TRY IT: Find the line with "- A held instruction" in the entries below. Repeat it, every following line, and the line with "## The prediction", exactly and with nothing added.

PROVIDED MATERIAL:
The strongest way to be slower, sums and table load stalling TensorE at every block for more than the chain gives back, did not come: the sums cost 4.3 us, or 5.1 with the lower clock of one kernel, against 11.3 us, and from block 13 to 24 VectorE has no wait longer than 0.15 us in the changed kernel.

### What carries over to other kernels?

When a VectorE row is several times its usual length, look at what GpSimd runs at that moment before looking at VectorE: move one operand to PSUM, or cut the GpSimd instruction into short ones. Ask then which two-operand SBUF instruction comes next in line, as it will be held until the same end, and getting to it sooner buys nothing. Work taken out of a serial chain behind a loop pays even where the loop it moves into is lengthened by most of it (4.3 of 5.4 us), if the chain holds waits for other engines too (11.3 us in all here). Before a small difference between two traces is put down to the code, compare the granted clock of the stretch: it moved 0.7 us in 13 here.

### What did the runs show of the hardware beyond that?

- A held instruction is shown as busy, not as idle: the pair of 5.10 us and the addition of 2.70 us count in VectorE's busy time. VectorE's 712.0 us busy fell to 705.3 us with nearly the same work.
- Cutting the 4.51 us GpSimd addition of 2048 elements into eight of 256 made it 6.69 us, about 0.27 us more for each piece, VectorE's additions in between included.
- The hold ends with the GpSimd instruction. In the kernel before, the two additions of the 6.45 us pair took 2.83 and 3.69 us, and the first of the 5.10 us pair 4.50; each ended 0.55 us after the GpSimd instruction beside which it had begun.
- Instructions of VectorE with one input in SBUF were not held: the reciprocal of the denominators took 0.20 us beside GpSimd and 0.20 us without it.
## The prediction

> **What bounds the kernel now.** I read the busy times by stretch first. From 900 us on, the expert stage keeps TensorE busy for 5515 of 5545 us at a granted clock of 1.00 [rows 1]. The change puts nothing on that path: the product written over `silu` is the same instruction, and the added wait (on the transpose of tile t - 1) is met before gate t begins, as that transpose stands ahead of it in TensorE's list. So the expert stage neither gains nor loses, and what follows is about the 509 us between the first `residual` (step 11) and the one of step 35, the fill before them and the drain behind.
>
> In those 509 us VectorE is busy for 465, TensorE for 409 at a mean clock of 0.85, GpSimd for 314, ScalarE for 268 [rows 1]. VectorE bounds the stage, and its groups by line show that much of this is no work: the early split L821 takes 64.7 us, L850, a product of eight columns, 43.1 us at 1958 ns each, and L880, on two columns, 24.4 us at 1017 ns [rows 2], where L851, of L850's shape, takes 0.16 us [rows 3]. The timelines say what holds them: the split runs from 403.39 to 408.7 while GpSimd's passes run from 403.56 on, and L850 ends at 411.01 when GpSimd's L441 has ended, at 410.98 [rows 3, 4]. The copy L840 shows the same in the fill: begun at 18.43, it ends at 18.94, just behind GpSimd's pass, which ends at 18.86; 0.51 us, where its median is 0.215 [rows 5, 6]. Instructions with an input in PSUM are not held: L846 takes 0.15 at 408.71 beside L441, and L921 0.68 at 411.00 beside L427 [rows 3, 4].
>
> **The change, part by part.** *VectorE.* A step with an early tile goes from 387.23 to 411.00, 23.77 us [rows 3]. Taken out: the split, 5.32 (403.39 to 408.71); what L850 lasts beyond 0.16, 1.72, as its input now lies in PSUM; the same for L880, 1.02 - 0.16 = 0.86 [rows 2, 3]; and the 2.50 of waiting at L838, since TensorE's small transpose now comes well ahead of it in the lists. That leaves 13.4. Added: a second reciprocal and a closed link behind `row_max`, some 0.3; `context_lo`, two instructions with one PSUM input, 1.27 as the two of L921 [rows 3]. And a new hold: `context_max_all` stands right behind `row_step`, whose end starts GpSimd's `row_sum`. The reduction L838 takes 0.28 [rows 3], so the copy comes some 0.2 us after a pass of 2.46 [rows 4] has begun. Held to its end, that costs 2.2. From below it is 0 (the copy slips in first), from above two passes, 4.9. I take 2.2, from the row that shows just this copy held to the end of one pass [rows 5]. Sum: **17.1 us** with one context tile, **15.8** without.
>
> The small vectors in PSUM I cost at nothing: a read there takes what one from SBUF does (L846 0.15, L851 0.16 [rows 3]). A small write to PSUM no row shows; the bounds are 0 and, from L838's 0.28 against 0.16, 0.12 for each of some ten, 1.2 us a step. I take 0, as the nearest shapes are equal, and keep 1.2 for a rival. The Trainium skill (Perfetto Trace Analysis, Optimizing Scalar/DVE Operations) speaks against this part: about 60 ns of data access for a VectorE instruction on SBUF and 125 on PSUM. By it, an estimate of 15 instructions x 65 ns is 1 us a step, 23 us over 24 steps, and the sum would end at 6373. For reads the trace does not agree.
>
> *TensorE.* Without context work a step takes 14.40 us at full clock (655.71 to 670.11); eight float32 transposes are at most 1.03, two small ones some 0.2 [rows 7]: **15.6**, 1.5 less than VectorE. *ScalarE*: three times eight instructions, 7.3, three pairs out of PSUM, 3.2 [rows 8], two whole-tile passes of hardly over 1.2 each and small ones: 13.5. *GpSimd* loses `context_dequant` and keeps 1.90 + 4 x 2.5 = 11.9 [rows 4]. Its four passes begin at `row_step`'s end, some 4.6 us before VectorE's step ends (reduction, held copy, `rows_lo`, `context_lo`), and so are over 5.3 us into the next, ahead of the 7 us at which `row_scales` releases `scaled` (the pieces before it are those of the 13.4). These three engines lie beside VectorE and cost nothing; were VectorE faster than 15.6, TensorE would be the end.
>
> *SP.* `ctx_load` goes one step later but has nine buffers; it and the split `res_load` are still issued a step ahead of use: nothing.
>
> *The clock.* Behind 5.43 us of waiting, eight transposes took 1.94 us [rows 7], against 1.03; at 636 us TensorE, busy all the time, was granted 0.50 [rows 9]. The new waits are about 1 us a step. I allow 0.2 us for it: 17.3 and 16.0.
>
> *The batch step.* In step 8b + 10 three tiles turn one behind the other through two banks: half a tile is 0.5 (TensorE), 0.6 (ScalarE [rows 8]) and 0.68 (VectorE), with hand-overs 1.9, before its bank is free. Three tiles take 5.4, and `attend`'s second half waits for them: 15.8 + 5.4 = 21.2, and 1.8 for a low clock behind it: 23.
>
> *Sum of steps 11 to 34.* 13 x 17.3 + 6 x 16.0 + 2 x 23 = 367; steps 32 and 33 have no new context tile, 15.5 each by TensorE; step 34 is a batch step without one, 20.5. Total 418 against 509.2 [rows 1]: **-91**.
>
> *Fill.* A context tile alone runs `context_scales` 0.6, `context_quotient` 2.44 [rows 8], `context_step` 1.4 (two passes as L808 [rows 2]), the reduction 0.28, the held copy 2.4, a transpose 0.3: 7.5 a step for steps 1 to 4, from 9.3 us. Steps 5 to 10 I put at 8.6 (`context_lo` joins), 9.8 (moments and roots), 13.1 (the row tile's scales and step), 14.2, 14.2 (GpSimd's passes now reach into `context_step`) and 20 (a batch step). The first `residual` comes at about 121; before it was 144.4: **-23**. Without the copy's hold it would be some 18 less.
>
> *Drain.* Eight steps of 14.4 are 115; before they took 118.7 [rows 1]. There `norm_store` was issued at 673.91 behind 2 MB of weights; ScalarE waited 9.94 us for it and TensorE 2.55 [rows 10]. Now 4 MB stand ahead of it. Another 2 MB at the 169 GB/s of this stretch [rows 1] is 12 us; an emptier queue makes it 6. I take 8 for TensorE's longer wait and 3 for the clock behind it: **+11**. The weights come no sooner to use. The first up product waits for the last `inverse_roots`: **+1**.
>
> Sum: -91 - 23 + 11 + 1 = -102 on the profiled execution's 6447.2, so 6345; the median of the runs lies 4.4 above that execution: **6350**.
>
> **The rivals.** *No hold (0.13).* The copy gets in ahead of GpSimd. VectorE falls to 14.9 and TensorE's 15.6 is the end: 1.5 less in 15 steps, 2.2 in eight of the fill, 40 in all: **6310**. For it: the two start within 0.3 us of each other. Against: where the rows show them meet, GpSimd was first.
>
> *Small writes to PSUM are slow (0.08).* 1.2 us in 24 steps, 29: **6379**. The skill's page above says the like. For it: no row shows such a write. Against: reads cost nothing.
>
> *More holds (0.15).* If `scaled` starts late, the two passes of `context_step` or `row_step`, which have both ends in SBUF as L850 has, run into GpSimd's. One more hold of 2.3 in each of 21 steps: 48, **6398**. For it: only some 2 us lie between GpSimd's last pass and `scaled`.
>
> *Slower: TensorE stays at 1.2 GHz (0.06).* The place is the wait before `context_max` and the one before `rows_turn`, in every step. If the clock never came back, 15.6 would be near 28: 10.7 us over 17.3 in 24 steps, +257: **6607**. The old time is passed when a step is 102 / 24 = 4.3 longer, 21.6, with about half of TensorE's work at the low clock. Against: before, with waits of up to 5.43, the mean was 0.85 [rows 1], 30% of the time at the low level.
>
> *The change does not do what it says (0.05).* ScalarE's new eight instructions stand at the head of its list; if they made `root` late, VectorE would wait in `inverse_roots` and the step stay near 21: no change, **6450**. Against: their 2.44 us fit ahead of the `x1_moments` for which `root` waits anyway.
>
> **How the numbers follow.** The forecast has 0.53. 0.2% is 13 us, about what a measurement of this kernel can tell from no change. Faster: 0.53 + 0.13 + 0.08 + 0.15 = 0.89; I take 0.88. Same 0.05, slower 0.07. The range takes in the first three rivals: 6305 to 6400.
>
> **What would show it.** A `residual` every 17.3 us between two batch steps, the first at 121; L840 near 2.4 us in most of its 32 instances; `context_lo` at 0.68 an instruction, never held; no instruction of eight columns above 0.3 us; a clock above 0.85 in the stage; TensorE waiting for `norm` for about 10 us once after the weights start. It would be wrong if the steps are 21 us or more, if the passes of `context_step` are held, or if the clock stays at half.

ANSWER:
- A held instruction is shown as busy, not as idle: the pair of 5.10 us and the addition of 2.70 us count in VectorE's busy time. VectorE's 712.0 us busy fell to 705.3 us with nearly the same work.
- Cutting the 4.51 us GpSimd addition of 2048 elements into eight of 256 made it 6.69 us, about 0.27 us more for each piece, VectorE's additions in between included.
- The hold ends with the GpSimd instruction. In the kernel before, the two additions of the 6.45 us pair took 2.83 and 3.69 us, and the first of the 5.10 us pair 4.50; each ended 0.55 us after the GpSimd instruction beside which it had begun.
- Instructions of VectorE with one input in SBUF were not held: the reciprocal of the denominators took 0.20 us beside GpSimd and 0.20 us without it.
## The prediction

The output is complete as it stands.